I volti della manifestazione - Giorgi/Firenze Today

ROSSI – Il corteo scorre piano, il servizio di sicurezza affidato ai senegalesi è più che efficiente, non doveva succedere nulla e non è successo nulla. La comunità senegalese era stata chiara, “questo è un corteo funebre”. Messaggio compreso da tutti. “Siamo in piazza – racconta una ragazza senegalese con degli occhiali enormi ed un sorriso contagioso – per dire no al razzismo e sì alla vita; non permetteremo di essere strumentalizzati. La vita non è in discussione, sarei qui oggi se fosse successo a due italiani, con il cuore pulito e con amore”. La preghiera, i cartelli, i canti funebri, e poi silenzio, tanto silenzio. Una lezione di dignità e di pace, lungo tutto il percorso. “Firenze come Torino – confessa il presidente della Regione Enrico Rossi dal palco di piazza Santa Maria Novella – la Toscana come Caserta” ricordando la strage di Castelvolturno dove furono assassinati un italiano, tre ghanesi, un liberiano ed un cittadino del Togo dai sicari della camorra. “Troppi gli episodi di razzismo – continua Rossi – l’Italia rischia di perdere la sua anima, aiutateci a ritrovare la strada”. Il presidente della Regione alza la voce quando chiede al Parlamento norme più severe e tese a stroncare la cultura razzista partendo dai quei “commenti infami” apparsi nei siti ad inneggiare le gesta del killer, Gianluca Casseri. “Sento in questi giorni troppo spesso la parola follia – continua Rossi dal palco poco dopo aver fatto appello al presidente della Repubblica, Giorgio Napolitano, di concedere la cittadinanza ai tre senegalesi rimasti feriti nella strage –; questo non è il gesto isolato di un folle, sarebbe troppo facile dire così, ma è frutto di una cultura e di una tolleranza verso ideologie xenofobe e razziste che già conosciamo. L’Europa è attraversata da un nuovo terrorismo, un terrorismo razzista”.
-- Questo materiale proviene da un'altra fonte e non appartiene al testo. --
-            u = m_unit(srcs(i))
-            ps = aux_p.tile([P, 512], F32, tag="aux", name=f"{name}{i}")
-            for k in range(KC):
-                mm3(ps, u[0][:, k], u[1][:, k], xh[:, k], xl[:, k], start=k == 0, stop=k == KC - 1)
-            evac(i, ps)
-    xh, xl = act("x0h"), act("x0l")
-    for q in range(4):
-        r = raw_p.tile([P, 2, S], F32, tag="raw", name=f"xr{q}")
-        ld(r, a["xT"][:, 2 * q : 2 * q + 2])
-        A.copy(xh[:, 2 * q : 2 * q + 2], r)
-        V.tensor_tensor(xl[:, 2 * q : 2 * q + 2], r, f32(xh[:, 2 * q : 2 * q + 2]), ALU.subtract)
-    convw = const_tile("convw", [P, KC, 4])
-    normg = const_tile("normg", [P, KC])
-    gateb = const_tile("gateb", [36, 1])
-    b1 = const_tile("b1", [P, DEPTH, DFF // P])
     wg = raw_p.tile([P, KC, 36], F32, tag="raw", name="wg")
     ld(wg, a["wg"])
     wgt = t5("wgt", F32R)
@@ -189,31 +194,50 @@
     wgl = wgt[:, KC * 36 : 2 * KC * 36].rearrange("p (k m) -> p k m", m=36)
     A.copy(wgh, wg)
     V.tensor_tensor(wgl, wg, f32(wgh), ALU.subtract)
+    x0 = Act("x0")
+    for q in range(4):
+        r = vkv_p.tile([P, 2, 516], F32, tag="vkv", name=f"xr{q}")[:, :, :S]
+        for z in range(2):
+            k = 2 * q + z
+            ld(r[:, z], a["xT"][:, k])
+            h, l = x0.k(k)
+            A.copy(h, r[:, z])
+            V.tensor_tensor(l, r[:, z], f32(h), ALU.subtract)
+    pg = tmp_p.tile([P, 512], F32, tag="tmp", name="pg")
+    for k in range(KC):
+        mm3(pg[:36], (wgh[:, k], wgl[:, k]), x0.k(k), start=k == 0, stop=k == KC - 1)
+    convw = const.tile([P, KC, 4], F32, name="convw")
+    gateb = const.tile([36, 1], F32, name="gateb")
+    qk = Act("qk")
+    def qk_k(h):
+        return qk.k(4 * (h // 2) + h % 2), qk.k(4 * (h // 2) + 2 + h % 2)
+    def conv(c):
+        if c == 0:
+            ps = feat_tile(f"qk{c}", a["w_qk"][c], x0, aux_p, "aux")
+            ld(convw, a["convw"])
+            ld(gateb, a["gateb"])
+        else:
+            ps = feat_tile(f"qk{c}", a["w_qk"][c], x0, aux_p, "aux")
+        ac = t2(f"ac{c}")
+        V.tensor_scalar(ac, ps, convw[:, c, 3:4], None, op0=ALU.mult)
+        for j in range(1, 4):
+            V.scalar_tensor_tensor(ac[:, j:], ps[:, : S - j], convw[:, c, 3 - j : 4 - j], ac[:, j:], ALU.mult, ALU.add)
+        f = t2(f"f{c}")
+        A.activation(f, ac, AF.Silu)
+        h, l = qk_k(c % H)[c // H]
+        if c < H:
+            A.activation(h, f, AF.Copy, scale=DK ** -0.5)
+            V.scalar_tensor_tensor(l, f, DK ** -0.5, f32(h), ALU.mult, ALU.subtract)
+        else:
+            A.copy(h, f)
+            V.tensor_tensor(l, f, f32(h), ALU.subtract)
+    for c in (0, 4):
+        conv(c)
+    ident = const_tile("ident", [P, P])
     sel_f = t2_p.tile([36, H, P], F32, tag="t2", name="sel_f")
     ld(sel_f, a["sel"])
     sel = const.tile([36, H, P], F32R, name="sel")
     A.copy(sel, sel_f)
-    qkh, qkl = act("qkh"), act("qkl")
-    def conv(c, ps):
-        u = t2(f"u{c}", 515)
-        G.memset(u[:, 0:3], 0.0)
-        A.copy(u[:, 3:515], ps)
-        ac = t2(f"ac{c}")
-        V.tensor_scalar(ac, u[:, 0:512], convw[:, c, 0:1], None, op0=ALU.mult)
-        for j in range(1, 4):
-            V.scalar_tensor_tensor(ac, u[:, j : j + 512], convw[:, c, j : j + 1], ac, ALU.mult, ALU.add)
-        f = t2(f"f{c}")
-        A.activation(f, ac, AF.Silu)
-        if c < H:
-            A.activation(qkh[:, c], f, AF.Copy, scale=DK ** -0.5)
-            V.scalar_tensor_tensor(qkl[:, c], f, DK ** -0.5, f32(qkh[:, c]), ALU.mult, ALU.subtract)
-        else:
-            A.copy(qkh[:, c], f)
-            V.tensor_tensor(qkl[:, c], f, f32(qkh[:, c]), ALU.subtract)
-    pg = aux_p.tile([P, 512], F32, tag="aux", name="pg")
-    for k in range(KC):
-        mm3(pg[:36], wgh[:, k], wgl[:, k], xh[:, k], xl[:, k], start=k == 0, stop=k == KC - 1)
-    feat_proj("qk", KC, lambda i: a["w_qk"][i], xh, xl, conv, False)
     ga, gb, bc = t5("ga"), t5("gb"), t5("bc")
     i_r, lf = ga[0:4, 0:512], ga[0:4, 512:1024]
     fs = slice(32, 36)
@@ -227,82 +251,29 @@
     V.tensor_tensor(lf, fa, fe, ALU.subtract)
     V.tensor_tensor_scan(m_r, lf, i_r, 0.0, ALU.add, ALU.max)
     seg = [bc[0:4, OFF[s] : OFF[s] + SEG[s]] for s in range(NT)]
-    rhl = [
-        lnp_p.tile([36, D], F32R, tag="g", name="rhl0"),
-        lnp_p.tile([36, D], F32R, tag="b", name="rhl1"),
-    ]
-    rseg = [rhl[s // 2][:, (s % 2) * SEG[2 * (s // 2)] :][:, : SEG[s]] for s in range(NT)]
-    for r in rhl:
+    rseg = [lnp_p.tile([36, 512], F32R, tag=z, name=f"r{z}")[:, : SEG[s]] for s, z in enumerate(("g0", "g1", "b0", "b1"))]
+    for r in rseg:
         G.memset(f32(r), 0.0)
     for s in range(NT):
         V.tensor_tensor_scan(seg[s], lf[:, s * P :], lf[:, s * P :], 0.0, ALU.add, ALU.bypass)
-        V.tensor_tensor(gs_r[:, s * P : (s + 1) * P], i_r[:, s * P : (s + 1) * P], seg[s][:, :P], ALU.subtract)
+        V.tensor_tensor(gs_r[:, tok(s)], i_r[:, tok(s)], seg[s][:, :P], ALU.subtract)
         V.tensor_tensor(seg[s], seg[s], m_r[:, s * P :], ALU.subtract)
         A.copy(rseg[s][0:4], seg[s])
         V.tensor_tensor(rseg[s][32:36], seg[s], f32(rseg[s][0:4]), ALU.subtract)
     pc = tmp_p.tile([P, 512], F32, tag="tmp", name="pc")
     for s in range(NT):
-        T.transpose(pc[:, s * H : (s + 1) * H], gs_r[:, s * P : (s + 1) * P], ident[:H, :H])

Se Rossi chiama tutti all’unità culturale e tira le orecchie alla politica, la piazza risponde con lunghi applausi. Ma, finite le celebrazioni, rimangono le parole di chi vive un eterno quotidiano in salita. “Il razzismo è un concetto un po’ strano. Se guardo questa piazza – racconta un ragazzo del servizio d’ordine, in Italia da 8 anni – come faccio a dire che Firenze è razzista. Oggi non c’è, ma domani? La paura, l’emarginazione, è qualcosa che non si vede, però c’è. Io non sento di essermi integrato con la città, è una cosa molto difficile”. Al suo fianco una ragazza, arrabbiata ma speranzosa, ha in mano un mazzo di fiori con una dedica: “Ogni uomo è un fiore”. “Il razzismo – racconta – è una cosa bruttissima, figlio dell’ignoranza. Perché devo fare il doppio di fatica per lavorare o trovare un posto di lavoro? Perché non sono tutelata come gli altri? Perché tutta la mia vita deve scandita dal permesso di soggiorno? Io amo Firenze e non pretendo che ci sia piena integrazione, ma vorrei una civiltà pacifica”. Nel corteo e nella piazza, stampati sui cartelli, i volti di Malcom X e Nelson Mandela. Oggi, come ieri, la storia si ripete.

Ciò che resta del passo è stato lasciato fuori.